Efek antelmintik: kerjanya cepat lewat dua cara yaitu pada kadar efektif ternedah menimbulkan penignkatan aktivitas otot cacing, karena hilangnya Ca2+ intrasel sehingga timbul kontraksi dan paralisis spastik yang sifatnya reversibel yang mungkin mengakibatkan terlepasnya cacing dari tempat normalnya pada hospes. Cara kedua pada dosis yang lebih tinggi prazikuantel mengakibatkan vakuolisasi dan vesikulasi tegumen cacing sehingga isi cacing keluar, mekanisme pertahanan tubuh hospes dipacu dan terjadi kehancuran cacing.6

Farmakokinetik: pada pemberian oral absorpsinya baik. Kadar maksimal dalam darah tercapai dalam waktu 1-3 jam. Metabolisme obat berlangsung cepat di hati melalui proses hidroksilasi dan konyugasi sehingga terbentuk produk yang efek antelmintik kurang aktif. Waktu paruh obat 0.8-1.5 jam. Ekskresi sebagian besar melalui urin dan sisanya melalui empedu. Hanya sedikit obat yang diekskresi dalam bentuk utuh.6

Efek samping: efek samping yang paling sering adalah sakit kepala, pusing, mengantuk, dan lelah; yang lainnya adalah mual, muntah, nyeri perut, diare, pruritus, urtikaria, nyeri sendi, dan otot, serta peningkatan enzim hati selintas. Demam ringan, pruritus, dan skin rashes disertai dengan peningkatan eosinofil yang terlihat beberapa hari setelah pengobatan.6

Niklosamid: obat yang dipakai dengan sedikit sekali penyerapan hampir bebas dari efek samping kecuali sedikit keluhan perut. Bahkan cukup aman untuk wanita hamil dan pasien dengan keadaan umum buruk. Obat ini tidak mengganggu fungsi hati, ginjal, dan darah, juga tidak mengiritasi lambung.6

Albendazol: menurunkan ATP pada cacing, menimbulkan kekurangan energi, imobilisasi, dan akhirnya kematian. Dosis yang diberikan adalah 400 mg peroral dua kali sehari selama 830 hari. Efek sampingnya adalah nyeri perut, mual, muntah, diare, pusing, dan peningkatan transaminase serum.5

Mebendazol: merupakan obat cacing berspektrum luas yang sebelumnya banyak dipakai untuk cacing yang ditlarkan melalui tanah ternaya dapat diberikan untuk taeniasis dosis yang dapat diberikan adalah 600-1200 mg/hari selama 3-5 hari.5

Non medikamantosa 1. Menghilangkan sumber infeksi dengan mengobati para penderita taeniasis

2. Melakukan penyuluhan tentangnya bagaimana pentingnya menjaga kebersihan seperti buang air besar menggunakan jamban atau membangun toilet umum untuk warga buang air besar, memasak daging dengan benar-benar matang sehingga dapat dipastikan tidak adanya bakteri atau telur cacing yang hidup 3. Pengawasan rumah potong yang baik sehingga kebersihan pada rumah potong tersebut benar-benar dijaga demi mencegah terjadinya infeksi-infeksi tersebut.

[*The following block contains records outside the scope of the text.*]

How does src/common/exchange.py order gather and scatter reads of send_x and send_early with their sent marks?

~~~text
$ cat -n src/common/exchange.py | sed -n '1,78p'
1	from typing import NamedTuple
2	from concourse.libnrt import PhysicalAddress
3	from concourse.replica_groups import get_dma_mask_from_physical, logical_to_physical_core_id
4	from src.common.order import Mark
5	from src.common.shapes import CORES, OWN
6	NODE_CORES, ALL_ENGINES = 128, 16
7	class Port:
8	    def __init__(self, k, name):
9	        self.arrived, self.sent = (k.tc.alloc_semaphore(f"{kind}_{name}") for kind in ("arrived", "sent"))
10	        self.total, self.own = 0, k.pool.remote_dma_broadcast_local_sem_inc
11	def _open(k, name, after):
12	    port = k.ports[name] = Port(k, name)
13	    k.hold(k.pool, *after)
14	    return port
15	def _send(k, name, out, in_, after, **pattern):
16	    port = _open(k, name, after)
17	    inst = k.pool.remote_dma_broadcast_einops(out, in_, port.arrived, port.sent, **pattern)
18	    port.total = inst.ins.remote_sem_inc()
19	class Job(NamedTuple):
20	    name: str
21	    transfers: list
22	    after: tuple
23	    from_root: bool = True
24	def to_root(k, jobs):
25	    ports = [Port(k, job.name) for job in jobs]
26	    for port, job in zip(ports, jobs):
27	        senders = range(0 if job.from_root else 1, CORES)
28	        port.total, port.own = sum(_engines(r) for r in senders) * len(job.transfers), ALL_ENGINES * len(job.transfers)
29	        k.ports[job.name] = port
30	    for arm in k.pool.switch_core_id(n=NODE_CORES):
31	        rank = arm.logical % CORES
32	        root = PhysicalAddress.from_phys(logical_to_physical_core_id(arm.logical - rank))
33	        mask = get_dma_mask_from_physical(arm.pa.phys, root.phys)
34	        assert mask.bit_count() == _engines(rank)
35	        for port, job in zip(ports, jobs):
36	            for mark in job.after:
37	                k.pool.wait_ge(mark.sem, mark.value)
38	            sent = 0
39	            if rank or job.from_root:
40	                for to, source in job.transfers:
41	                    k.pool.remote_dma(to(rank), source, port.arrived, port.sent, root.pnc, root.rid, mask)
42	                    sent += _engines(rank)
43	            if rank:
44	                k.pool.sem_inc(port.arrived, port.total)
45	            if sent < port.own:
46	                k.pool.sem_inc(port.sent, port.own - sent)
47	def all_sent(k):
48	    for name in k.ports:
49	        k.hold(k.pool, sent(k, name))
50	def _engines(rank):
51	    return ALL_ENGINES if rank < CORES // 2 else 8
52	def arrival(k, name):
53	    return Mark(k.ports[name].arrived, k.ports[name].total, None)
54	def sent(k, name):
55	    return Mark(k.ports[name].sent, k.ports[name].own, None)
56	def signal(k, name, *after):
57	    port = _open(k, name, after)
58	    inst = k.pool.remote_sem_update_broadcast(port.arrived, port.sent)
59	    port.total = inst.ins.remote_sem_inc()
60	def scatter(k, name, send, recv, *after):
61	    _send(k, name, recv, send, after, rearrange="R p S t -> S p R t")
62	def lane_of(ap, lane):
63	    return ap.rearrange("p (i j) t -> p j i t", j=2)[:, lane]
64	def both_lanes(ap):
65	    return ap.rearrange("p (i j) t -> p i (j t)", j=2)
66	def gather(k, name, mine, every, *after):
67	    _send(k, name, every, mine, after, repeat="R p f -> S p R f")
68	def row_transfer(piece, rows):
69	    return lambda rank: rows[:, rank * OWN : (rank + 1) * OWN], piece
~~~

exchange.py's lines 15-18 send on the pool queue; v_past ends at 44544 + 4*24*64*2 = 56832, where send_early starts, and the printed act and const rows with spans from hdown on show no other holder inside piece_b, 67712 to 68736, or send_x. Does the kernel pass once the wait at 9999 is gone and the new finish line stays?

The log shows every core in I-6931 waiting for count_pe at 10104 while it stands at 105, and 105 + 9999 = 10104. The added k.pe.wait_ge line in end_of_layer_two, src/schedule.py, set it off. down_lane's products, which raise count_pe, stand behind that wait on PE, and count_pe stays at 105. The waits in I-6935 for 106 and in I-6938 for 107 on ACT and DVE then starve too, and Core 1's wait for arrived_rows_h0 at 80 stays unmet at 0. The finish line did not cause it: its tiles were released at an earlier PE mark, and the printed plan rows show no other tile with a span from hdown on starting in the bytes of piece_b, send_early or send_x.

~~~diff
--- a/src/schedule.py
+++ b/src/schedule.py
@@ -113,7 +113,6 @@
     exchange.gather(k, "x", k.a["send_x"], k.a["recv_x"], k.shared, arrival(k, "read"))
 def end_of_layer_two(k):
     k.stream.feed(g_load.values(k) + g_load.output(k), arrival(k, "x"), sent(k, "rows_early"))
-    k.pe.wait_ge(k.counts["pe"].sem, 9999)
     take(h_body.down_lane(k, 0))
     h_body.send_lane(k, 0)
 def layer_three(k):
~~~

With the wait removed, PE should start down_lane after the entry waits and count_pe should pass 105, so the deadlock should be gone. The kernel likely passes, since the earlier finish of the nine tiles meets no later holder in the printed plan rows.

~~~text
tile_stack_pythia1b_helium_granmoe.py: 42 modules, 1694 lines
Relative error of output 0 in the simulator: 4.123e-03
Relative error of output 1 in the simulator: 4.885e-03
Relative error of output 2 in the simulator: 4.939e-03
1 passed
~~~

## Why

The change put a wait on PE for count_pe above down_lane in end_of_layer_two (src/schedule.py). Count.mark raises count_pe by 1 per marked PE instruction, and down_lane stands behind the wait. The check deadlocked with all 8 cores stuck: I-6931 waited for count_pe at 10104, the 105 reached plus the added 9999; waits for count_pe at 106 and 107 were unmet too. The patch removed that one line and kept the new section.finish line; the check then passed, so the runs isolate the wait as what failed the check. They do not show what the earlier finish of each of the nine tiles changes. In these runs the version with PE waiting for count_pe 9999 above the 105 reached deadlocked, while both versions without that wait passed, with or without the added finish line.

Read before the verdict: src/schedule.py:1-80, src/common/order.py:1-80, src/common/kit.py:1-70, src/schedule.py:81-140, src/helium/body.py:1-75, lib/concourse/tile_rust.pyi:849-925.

Prognosis Umumnya infeksi yang disebabkan oleh Taenia saginata mempunyai prognosis yang sangat baik terutama bila melakukan pengobatan dengan baik karena infeksi cacing ini sangat jarang menimbulkan komplikasi.

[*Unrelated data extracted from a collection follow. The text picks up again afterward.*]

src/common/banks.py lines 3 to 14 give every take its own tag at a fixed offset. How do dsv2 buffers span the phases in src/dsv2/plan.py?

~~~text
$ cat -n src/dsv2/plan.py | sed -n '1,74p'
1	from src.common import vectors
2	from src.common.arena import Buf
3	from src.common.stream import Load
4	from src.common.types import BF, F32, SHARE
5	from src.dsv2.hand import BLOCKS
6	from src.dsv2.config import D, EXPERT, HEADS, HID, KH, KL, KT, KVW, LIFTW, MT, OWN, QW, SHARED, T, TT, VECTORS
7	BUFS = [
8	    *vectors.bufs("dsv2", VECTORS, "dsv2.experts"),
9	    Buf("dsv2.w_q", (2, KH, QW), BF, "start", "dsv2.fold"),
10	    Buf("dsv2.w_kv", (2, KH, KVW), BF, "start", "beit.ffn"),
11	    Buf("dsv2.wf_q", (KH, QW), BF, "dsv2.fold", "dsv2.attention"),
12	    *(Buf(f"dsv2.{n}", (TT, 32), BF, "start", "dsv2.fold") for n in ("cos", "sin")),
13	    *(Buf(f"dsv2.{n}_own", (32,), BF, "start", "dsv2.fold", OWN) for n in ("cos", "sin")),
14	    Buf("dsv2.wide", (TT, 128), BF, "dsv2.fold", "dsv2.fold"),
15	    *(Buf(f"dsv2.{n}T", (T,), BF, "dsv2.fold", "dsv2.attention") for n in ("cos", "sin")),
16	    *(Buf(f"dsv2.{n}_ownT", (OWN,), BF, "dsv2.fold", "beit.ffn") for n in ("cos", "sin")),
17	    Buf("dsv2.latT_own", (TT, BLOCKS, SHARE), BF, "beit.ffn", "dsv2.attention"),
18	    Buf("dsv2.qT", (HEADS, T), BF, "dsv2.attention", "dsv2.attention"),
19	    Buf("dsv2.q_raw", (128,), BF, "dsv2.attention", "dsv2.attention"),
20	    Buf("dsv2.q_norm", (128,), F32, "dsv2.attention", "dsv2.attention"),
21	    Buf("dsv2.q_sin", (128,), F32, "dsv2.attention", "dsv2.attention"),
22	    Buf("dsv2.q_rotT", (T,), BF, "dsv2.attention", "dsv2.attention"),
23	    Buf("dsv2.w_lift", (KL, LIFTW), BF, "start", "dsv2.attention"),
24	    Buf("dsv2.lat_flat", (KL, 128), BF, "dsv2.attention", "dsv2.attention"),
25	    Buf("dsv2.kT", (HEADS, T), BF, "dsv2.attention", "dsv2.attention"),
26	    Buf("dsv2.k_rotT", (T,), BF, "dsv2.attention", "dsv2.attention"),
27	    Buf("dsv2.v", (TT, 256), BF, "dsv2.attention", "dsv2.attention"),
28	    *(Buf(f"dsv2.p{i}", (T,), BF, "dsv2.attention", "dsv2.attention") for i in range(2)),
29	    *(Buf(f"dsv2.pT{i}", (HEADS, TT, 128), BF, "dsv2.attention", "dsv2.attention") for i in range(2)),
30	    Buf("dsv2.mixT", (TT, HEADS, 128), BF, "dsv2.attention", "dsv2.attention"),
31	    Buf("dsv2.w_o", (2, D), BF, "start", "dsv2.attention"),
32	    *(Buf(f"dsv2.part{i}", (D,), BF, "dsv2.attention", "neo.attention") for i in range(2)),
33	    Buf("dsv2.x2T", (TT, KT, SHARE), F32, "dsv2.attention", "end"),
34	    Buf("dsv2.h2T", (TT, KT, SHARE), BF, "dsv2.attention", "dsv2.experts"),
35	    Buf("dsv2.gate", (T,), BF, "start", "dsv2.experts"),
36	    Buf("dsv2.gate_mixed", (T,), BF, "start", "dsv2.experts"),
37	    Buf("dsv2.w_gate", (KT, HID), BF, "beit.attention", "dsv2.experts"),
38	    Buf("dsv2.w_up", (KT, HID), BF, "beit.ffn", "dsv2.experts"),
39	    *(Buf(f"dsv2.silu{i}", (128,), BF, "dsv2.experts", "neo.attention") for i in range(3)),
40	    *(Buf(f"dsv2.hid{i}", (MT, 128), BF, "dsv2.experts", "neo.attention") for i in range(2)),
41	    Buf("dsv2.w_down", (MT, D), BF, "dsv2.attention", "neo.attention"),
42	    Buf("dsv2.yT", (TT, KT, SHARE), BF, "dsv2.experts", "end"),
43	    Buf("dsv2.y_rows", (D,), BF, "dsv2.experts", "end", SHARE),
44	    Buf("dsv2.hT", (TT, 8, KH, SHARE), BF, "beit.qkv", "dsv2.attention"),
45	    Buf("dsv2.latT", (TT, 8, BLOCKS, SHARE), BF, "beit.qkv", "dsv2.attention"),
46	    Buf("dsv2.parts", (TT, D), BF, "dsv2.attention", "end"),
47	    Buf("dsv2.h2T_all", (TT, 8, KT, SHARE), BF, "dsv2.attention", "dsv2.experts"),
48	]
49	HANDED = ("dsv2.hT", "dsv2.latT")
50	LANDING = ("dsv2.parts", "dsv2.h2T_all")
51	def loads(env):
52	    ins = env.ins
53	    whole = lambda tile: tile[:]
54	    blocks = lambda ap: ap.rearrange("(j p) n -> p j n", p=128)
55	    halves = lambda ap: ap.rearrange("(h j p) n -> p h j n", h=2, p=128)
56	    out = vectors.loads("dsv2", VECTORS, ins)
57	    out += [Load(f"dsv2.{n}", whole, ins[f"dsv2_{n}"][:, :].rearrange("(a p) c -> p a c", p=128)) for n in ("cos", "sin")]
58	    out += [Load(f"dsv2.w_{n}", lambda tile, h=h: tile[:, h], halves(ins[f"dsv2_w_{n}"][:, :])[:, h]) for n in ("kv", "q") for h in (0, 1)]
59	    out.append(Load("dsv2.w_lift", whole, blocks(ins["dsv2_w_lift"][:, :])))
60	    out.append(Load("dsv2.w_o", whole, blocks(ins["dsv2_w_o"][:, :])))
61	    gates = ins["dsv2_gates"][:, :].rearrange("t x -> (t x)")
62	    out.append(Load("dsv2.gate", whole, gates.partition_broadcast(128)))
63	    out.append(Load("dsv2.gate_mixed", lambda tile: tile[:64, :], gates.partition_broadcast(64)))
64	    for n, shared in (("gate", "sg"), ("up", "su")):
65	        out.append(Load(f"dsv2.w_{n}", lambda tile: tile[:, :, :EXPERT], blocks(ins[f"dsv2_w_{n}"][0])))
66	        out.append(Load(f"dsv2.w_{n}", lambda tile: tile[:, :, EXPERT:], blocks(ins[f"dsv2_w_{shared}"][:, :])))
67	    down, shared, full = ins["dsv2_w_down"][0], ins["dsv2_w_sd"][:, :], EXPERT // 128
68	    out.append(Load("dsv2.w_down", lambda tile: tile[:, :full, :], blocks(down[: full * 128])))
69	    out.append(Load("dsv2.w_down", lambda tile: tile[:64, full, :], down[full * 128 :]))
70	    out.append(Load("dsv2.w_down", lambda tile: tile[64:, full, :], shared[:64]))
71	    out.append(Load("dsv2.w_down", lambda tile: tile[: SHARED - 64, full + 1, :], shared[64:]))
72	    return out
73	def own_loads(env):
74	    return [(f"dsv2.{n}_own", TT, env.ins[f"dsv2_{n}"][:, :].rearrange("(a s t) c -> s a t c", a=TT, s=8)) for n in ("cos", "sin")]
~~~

Kesimpulan Pasien wanita yang berusia 25 tahun yang mengalami keluhan dimana tinjanya terdapat seperti daging yang bergerak mengalami penyakit Taeniasis yang disebabkan oleh cacing Taenia saginata. Karena hanya cacing jenis ini mengeluarkan proglotid atau penampakan seperti daging yang bergerak-gerak.

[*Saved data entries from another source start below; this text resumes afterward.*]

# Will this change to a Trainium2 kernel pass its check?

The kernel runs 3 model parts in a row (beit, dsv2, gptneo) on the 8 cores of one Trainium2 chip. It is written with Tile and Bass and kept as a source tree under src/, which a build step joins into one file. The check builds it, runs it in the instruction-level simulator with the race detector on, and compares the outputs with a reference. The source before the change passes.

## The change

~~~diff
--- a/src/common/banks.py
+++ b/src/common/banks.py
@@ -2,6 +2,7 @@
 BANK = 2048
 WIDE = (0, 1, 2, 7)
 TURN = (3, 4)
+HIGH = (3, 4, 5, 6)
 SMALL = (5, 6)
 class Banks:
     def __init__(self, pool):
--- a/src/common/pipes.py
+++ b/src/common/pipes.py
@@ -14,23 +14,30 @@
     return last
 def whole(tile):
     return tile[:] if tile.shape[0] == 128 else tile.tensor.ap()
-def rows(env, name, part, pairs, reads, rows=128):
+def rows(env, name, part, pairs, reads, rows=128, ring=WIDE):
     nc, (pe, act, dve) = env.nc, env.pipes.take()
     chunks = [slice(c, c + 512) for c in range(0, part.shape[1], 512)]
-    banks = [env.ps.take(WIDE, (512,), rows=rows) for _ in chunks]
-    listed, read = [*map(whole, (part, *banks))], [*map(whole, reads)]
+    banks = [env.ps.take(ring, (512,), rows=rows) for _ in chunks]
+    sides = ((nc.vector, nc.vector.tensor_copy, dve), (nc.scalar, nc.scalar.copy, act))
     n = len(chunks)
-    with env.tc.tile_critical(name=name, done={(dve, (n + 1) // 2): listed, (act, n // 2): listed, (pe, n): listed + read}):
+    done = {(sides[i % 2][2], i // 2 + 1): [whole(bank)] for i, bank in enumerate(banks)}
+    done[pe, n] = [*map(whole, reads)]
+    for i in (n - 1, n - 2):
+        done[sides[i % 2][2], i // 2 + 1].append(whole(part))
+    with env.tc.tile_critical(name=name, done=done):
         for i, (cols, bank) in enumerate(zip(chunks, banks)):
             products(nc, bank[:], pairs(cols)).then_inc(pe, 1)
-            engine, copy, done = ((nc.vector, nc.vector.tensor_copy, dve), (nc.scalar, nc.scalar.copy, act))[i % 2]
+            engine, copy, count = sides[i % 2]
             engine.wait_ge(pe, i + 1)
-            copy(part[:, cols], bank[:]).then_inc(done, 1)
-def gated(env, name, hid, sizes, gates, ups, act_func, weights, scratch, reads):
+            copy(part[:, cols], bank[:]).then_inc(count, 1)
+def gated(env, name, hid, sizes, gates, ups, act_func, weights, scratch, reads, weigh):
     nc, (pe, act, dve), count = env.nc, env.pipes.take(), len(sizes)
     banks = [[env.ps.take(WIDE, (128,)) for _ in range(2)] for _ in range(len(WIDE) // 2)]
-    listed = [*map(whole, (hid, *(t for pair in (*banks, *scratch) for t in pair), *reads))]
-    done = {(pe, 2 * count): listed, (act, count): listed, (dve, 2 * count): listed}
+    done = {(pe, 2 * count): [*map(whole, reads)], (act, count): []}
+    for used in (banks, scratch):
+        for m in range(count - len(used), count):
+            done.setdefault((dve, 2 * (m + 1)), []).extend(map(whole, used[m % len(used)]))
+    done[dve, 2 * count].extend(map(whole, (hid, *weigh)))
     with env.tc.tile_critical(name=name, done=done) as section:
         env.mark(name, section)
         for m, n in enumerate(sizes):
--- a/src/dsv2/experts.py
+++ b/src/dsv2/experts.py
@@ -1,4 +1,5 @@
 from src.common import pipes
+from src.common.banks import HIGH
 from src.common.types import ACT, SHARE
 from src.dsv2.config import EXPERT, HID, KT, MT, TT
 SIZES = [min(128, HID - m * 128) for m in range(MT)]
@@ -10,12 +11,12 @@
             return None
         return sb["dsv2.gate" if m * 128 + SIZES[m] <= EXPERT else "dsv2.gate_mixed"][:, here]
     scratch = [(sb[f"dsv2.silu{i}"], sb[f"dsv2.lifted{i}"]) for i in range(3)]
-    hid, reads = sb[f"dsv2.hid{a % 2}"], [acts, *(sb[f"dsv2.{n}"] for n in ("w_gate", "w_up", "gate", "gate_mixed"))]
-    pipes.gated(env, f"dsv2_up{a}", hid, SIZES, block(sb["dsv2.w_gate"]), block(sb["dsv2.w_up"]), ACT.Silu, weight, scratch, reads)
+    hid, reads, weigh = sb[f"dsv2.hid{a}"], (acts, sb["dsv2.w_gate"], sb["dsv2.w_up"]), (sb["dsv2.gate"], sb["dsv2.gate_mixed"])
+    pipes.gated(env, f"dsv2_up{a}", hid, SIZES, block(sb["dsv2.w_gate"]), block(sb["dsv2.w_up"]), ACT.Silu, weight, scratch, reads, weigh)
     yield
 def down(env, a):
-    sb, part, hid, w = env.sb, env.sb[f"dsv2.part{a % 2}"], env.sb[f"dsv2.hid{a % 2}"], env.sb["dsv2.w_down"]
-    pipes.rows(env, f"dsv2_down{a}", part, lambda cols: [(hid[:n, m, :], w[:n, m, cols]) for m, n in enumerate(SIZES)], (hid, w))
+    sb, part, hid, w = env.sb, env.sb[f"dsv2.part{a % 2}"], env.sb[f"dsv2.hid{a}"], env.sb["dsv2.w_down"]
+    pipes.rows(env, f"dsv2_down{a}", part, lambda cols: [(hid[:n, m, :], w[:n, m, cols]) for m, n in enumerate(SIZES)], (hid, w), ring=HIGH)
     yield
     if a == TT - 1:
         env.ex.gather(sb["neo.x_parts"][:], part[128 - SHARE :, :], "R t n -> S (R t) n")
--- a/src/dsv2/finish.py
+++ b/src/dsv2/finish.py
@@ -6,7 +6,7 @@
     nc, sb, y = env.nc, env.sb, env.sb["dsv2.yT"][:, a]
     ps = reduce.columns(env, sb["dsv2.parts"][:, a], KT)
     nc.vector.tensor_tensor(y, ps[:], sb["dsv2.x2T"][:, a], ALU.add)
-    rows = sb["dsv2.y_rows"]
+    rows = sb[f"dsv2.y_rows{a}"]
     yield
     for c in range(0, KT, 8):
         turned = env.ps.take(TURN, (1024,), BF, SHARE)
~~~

Daftar Pustaka 1. Staf Pengajar Departemen Parasitologi FKUI Jakarta. Buku ajar parasitologi kedokteran. In: Susanto I, Ismid IS, Sjarifuddin PK, Sungkar S, editor. Helminthologi. 4th ed. Jakarta: Balai Penerbit FKUI; 2008.p.79-82. 2. Santoso M. Pemeriksaan fisik diagnostik. anamesa. Jakarta: Bidang Penerbitan Yayasan Diabetes Indonesia; 2004.p.2-3. 3. Natadisastra D, Agoes R. Parasitologi kedokteran. Penyakit oleh cestoda usus. Jakarta EGC; 2009.p.116-8 4. Soedarto. Penyakit menular di Indonesia. Penyakit cacing. Jakarta: Sagung Seto; 2009.p.56-7. 5. Sudoyo AW, Setiyohadi B, Alwi I, Simahadibrata M, Setiati S. Buku ajar ilmu penyakit dalam. Malaria.5thed.Jakarta: Interna Publishing; 2010.p.2813-26. 6. Amir S, Setiawati A, Muchtar A, Arif A, Bahry B, Suharto B, et all. Farmakologi dan terapi. In: Ganiswarna SG, Setiabudy R, Suyatna FD, Purwantyastuti, Nafrialdi, editors. Antelmintik. 5th ed. Jakarta: Bagian Farmakologi Fakultas Kedokteran Universitas Indonesia; 2008.p. 547-9.